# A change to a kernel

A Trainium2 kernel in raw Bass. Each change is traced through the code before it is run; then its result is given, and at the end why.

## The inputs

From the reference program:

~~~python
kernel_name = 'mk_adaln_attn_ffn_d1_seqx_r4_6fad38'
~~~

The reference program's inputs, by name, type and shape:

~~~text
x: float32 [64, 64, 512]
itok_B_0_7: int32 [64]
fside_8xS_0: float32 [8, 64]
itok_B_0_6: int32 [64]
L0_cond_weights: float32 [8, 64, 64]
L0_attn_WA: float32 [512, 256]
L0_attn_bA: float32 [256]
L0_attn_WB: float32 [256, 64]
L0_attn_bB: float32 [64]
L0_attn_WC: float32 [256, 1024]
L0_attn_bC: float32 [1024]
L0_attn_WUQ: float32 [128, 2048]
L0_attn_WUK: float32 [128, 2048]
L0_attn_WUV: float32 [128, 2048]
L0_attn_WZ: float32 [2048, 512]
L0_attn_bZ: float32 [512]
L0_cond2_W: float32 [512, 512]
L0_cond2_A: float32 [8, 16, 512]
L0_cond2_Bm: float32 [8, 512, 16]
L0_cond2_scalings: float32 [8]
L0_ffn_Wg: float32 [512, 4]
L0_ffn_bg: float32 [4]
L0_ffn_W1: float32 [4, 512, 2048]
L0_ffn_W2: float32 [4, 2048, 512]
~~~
---
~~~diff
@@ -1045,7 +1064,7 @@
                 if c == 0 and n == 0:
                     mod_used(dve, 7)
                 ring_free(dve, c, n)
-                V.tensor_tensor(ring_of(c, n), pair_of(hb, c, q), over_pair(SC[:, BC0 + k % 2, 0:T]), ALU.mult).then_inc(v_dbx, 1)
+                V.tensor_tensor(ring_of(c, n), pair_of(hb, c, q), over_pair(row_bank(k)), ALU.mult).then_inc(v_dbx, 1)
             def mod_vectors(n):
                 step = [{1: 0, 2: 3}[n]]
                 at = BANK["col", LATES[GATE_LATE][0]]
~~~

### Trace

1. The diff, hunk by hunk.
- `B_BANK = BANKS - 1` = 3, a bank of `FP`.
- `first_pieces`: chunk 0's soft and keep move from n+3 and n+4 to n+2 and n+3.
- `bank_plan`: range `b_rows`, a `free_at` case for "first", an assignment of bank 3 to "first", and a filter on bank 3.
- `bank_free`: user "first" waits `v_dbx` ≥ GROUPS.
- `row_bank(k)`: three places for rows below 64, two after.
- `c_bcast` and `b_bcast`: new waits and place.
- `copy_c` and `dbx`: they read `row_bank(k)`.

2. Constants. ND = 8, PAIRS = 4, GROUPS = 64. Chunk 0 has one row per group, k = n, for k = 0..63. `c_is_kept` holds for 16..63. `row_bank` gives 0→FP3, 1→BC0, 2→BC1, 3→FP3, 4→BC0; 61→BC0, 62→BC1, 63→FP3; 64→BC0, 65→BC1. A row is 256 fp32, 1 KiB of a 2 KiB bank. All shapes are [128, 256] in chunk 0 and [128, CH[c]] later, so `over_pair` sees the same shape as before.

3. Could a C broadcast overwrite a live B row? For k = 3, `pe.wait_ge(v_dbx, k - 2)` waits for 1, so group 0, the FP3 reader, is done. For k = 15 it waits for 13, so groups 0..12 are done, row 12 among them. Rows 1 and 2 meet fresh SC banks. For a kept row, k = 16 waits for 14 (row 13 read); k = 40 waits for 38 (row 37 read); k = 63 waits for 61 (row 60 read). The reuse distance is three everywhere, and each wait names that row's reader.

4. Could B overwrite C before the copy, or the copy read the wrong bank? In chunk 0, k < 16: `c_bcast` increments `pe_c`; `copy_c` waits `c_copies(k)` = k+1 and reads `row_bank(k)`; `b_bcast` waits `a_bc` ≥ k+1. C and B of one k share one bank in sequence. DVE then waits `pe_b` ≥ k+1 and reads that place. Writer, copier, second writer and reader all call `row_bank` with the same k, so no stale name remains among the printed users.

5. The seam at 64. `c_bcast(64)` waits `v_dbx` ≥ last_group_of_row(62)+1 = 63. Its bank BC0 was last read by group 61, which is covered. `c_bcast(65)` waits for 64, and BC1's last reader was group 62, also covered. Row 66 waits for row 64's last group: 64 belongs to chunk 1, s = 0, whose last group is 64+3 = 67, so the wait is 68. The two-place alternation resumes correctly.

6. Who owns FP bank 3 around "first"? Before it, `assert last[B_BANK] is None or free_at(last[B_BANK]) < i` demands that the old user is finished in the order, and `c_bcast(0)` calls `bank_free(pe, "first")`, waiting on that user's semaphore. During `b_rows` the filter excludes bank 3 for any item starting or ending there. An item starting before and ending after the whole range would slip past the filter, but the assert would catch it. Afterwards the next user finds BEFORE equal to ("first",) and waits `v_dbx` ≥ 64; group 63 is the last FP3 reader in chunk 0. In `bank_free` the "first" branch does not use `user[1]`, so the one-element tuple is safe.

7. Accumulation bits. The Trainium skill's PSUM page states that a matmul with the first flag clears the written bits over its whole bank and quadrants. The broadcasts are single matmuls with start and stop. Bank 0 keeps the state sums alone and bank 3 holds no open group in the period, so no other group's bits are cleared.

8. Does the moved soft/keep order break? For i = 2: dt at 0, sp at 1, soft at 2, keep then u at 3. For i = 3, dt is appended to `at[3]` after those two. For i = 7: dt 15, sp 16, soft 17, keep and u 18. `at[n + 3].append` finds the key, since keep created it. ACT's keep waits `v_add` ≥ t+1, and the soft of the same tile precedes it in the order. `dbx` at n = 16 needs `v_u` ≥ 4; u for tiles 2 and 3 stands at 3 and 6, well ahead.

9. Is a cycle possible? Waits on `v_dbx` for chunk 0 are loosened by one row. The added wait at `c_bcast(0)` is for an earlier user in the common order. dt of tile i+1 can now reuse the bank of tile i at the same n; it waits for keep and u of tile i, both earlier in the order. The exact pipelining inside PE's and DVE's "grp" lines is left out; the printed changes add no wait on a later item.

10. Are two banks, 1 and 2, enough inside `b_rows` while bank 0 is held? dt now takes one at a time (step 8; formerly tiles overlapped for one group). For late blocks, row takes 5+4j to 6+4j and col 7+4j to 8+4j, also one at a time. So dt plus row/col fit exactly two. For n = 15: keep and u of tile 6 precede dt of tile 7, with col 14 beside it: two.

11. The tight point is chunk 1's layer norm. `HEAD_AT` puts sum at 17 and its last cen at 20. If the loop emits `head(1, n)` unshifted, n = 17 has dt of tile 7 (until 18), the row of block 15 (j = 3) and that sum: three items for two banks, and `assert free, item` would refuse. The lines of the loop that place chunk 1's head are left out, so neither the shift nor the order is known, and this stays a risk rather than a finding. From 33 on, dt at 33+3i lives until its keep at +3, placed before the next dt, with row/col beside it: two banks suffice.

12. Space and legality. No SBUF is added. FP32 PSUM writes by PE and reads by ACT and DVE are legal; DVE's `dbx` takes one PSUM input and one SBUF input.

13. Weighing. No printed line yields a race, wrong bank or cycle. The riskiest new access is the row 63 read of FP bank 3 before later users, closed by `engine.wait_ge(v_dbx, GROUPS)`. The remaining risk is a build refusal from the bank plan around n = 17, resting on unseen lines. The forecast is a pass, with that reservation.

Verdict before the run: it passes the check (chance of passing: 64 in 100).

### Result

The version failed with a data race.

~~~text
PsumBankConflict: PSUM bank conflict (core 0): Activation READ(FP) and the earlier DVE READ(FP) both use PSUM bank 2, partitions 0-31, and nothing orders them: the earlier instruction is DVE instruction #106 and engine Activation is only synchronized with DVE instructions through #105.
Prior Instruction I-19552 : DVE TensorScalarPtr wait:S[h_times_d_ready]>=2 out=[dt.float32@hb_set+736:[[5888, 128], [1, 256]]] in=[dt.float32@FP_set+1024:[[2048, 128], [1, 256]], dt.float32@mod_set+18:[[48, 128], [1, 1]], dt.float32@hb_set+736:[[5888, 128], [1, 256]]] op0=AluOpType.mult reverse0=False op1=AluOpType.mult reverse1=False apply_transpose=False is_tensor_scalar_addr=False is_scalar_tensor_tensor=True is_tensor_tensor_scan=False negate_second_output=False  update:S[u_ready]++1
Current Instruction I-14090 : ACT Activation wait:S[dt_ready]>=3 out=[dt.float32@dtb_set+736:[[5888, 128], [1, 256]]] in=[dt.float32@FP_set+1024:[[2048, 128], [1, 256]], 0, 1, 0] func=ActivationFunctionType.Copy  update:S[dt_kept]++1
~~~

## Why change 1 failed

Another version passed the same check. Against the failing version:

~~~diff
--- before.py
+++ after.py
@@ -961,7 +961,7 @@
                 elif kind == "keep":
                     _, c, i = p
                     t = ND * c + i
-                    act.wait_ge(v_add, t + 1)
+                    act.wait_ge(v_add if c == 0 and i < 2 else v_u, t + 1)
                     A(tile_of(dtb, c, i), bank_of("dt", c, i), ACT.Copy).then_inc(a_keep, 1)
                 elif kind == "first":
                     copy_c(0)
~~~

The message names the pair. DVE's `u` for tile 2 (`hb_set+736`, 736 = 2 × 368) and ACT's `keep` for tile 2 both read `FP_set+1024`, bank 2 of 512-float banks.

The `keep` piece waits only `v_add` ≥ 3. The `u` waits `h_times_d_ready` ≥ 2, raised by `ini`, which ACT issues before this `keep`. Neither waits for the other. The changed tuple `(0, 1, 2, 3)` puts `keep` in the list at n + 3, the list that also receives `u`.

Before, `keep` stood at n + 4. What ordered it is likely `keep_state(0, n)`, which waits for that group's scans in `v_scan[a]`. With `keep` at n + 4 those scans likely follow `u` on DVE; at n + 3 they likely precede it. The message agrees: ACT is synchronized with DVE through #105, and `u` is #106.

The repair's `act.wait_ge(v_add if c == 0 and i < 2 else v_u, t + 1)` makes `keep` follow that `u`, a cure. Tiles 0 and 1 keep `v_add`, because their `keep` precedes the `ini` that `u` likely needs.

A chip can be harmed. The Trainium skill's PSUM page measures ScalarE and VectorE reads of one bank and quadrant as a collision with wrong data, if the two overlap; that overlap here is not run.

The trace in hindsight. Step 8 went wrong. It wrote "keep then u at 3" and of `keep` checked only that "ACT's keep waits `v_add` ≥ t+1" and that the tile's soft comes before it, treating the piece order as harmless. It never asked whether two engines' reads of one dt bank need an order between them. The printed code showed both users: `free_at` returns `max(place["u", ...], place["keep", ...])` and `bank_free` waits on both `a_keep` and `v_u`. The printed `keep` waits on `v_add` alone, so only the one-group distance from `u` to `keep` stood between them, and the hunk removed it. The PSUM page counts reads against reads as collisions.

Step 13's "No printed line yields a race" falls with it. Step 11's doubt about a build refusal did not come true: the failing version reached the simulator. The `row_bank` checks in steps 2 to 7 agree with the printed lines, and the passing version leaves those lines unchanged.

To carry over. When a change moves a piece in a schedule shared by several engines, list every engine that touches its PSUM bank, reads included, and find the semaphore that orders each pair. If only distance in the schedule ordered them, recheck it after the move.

> **YOUR OBJECTIVE**: Using the listing above, return word for word each line from the one that has "7. Accumulation bits." through the one that has "12. Space and", and no line outside that range.

> **EXPECTED ANSWER**:
7. Accumulation bits. The Trainium skill's PSUM page states that a matmul with the first flag clears the written bits over its whole bank and quadrants. The broadcasts are single matmuls with start and stop. Bank 0 keeps the state sums alone and bank 3 holds no open group in the period, so no other group's bits are cleared.

8. Does the moved soft/keep order break? For i = 2: dt at 0, sp at 1, soft at 2, keep then u at 3. For i = 3, dt is appended to `at[3]` after those two. For i = 7: dt 15, sp 16, soft 17, keep and u 18. `at[n + 3].append` finds the key, since keep created it. ACT's keep waits `v_add` ≥ t+1, and the soft of the same tile precedes it in the order. `dbx` at n = 16 needs `v_u` ≥ 4; u for tiles 2 and 3 stands at 3 and 6, well ahead.

9. Is a cycle possible? Waits on `v_dbx` for chunk 0 are loosened by one row. The added wait at `c_bcast(0)` is for an earlier user in the common order. dt of tile i+1 can now reuse the bank of tile i at the same n; it waits for keep and u of tile i, both earlier in the order. The exact pipelining inside PE's and DVE's "grp" lines is left out; the printed changes add no wait on a later item.

10. Are two banks, 1 and 2, enough inside `b_rows` while bank 0 is held? dt now takes one at a time (step 8; formerly tiles overlapped for one group). For late blocks, row takes 5+4j to 6+4j and col 7+4j to 8+4j, also one at a time. So dt plus row/col fit exactly two. For n = 15: keep and u of tile 6 precede dt of tile 7, with col 14 beside it: two.

11. The tight point is chunk 1's layer norm. `HEAD_AT` puts sum at 17 and its last cen at 20. If the loop emits `head(1, n)` unshifted, n = 17 has dt of tile 7 (until 18), the row of block 15 (j = 3) and that sum: three items for two banks, and `assert free, item` would refuse. The lines of the loop that place chunk 1's head are left out, so neither the shift nor the order is known, and this stays a risk rather than a finding. From 33 on, dt at 33+3i lives until its keep at +3, placed before the next dt, with row/col beside it: two banks suffice.

12. Space and legality. No SBUF is added. FP32 PSUM writes by PE and reads by ACT and DVE are legal; DVE's `dbx` takes one PSUM input and one SBUF input.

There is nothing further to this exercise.